╭─ EXTRACTED RECORDS
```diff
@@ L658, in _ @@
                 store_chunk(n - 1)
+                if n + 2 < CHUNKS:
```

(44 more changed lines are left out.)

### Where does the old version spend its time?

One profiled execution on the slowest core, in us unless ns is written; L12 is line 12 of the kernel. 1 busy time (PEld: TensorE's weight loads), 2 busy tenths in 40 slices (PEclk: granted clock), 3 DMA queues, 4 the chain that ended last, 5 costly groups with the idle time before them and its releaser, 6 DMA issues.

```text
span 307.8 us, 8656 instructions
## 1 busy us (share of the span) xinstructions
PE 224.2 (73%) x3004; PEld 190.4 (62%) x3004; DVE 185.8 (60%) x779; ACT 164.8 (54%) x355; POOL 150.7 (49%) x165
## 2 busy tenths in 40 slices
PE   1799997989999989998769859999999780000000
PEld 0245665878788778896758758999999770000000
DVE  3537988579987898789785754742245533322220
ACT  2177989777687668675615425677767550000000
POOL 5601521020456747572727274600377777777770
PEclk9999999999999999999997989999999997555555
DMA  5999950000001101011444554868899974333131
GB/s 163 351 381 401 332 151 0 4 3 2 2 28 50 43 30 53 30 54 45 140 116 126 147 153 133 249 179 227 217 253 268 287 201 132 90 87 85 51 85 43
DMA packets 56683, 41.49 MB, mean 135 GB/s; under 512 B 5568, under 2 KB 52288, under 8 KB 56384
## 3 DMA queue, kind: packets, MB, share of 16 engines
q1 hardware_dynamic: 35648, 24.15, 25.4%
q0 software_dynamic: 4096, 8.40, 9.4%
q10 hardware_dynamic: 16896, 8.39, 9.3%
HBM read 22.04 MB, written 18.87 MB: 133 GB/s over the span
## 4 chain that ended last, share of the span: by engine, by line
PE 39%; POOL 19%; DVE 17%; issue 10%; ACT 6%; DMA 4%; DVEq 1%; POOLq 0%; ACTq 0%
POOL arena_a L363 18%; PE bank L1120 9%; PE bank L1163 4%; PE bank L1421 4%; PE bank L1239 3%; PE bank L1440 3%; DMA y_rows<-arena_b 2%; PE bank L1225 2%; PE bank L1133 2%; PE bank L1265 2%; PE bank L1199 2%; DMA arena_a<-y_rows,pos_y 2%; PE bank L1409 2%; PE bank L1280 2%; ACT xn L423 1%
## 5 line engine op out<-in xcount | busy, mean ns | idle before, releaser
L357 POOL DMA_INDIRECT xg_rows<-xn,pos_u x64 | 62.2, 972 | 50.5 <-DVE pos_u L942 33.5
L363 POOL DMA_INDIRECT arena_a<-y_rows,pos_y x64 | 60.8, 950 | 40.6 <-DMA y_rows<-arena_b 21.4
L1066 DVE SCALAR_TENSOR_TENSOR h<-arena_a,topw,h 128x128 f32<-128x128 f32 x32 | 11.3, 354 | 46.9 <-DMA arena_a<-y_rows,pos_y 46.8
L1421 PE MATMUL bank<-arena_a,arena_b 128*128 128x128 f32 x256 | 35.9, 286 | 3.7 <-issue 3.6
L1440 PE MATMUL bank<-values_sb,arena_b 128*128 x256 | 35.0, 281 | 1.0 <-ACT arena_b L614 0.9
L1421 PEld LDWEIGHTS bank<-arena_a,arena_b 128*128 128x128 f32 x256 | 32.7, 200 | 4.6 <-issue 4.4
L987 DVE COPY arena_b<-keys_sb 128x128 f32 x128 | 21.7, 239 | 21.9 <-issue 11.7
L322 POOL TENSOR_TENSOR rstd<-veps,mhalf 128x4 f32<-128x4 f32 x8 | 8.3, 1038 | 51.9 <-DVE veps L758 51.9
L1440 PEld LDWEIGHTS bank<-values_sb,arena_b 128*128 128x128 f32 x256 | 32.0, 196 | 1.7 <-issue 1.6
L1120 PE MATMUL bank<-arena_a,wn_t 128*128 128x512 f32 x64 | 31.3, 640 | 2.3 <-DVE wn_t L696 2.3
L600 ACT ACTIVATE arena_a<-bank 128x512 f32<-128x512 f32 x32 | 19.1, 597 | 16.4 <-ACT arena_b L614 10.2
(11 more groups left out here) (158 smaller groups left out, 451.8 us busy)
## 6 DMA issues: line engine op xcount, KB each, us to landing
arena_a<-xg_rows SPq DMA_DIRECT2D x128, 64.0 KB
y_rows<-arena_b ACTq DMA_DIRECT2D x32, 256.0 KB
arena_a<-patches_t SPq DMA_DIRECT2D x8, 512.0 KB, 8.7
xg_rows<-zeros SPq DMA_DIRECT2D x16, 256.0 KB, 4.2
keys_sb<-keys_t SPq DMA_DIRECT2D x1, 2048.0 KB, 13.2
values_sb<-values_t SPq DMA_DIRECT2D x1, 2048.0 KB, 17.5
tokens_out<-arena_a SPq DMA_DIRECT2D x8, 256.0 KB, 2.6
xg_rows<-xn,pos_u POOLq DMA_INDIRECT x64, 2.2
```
╰─
#### EXERCISE REQUIREMENTS:
Each record needs to be given again exactly.

#### TASK RESPONSE:
```diff
@@ L658, in _ @@
                 store_chunk(n - 1)
+                if n + 2 < CHUNKS:
```

(44 more changed lines are left out.)

### Where does the old version spend its time?

One profiled execution on the slowest core, in us unless ns is written; L12 is line 12 of the kernel. 1 busy time (PEld: TensorE's weight loads), 2 busy tenths in 40 slices (PEclk: granted clock), 3 DMA queues, 4 the chain that ended last, 5 costly groups with the idle time before them and its releaser, 6 DMA issues.

```text
span 307.8 us, 8656 instructions
## 1 busy us (share of the span) xinstructions
PE 224.2 (73%) x3004; PEld 190.4 (62%) x3004; DVE 185.8 (60%) x779; ACT 164.8 (54%) x355; POOL 150.7 (49%) x165
## 2 busy tenths in 40 slices
PE   1799997989999989998769859999999780000000
PEld 0245665878788778896758758999999770000000
DVE  3537988579987898789785754742245533322220
ACT  2177989777687668675615425677767550000000
POOL 5601521020456747572727274600377777777770
PEclk9999999999999999999997989999999997555555
DMA  5999950000001101011444554868899974333131
GB/s 163 351 381 401 332 151 0 4 3 2 2 28 50 43 30 53 30 54 45 140 116 126 147 153 133 249 179 227 217 253 268 287 201 132 90 87 85 51 85 43
DMA packets 56683, 41.49 MB, mean 135 GB/s; under 512 B 5568, under 2 KB 52288, under 8 KB 56384
## 3 DMA queue, kind: packets, MB, share of 16 engines
q1 hardware_dynamic: 35648, 24.15, 25.4%
q0 software_dynamic: 4096, 8.40, 9.4%
q10 hardware_dynamic: 16896, 8.39, 9.3%
HBM read 22.04 MB, written 18.87 MB: 133 GB/s over the span
## 4 chain that ended last, share of the span: by engine, by line
PE 39%; POOL 19%; DVE 17%; issue 10%; ACT 6%; DMA 4%; DVEq 1%; POOLq 0%; ACTq 0%
POOL arena_a L363 18%; PE bank L1120 9%; PE bank L1163 4%; PE bank L1421 4%; PE bank L1239 3%; PE bank L1440 3%; DMA y_rows<-arena_b 2%; PE bank L1225 2%; PE bank L1133 2%; PE bank L1265 2%; PE bank L1199 2%; DMA arena_a<-y_rows,pos_y 2%; PE bank L1409 2%; PE bank L1280 2%; ACT xn L423 1%
## 5 line engine op out<-in xcount | busy, mean ns | idle before, releaser
L357 POOL DMA_INDIRECT xg_rows<-xn,pos_u x64 | 62.2, 972 | 50.5 <-DVE pos_u L942 33.5
L363 POOL DMA_INDIRECT arena_a<-y_rows,pos_y x64 | 60.8, 950 | 40.6 <-DMA y_rows<-arena_b 21.4
L1066 DVE SCALAR_TENSOR_TENSOR h<-arena_a,topw,h 128x128 f32<-128x128 f32 x32 | 11.3, 354 | 46.9 <-DMA arena_a<-y_rows,pos_y 46.8
L1421 PE MATMUL bank<-arena_a,arena_b 128*128 128x128 f32 x256 | 35.9, 286 | 3.7 <-issue 3.6
L1440 PE MATMUL bank<-values_sb,arena_b 128*128 x256 | 35.0, 281 | 1.0 <-ACT arena_b L614 0.9
L1421 PEld LDWEIGHTS bank<-arena_a,arena_b 128*128 128x128 f32 x256 | 32.7, 200 | 4.6 <-issue 4.4
L987 DVE COPY arena_b<-keys_sb 128x128 f32 x128 | 21.7, 239 | 21.9 <-issue 11.7
L322 POOL TENSOR_TENSOR rstd<-veps,mhalf 128x4 f32<-128x4 f32 x8 | 8.3, 1038 | 51.9 <-DVE veps L758 51.9
L1440 PEld LDWEIGHTS bank<-values_sb,arena_b 128*128 128x128 f32 x256 | 32.0, 196 | 1.7 <-issue 1.6
L1120 PE MATMUL bank<-arena_a,wn_t 128*128 128x512 f32 x64 | 31.3, 640 | 2.3 <-DVE wn_t L696 2.3
L600 ACT ACTIVATE arena_a<-bank 128x512 f32<-128x512 f32 x32 | 19.1, 597 | 16.4 <-ACT arena_b L614 10.2
(11 more groups left out here) (158 smaller groups left out, 451.8 us busy)
## 6 DMA issues: line engine op xcount, KB each, us to landing
arena_a<-xg_rows SPq DMA_DIRECT2D x128, 64.0 KB
y_rows<-arena_b ACTq DMA_DIRECT2D x32, 256.0 KB
arena_a<-patches_t SPq DMA_DIRECT2D x8, 512.0 KB, 8.7
xg_rows<-zeros SPq DMA_DIRECT2D x16, 256.0 KB, 4.2
keys_sb<-keys_t SPq DMA_DIRECT2D x1, 2048.0 KB, 13.2
values_sb<-values_t SPq DMA_DIRECT2D x1, 2048.0 KB, 17.5
tokens_out<-arena_a SPq DMA_DIRECT2D x8, 256.0 KB, 2.6
xg_rows<-xn,pos_u POOLq DMA_INDIRECT x64, 2.2
```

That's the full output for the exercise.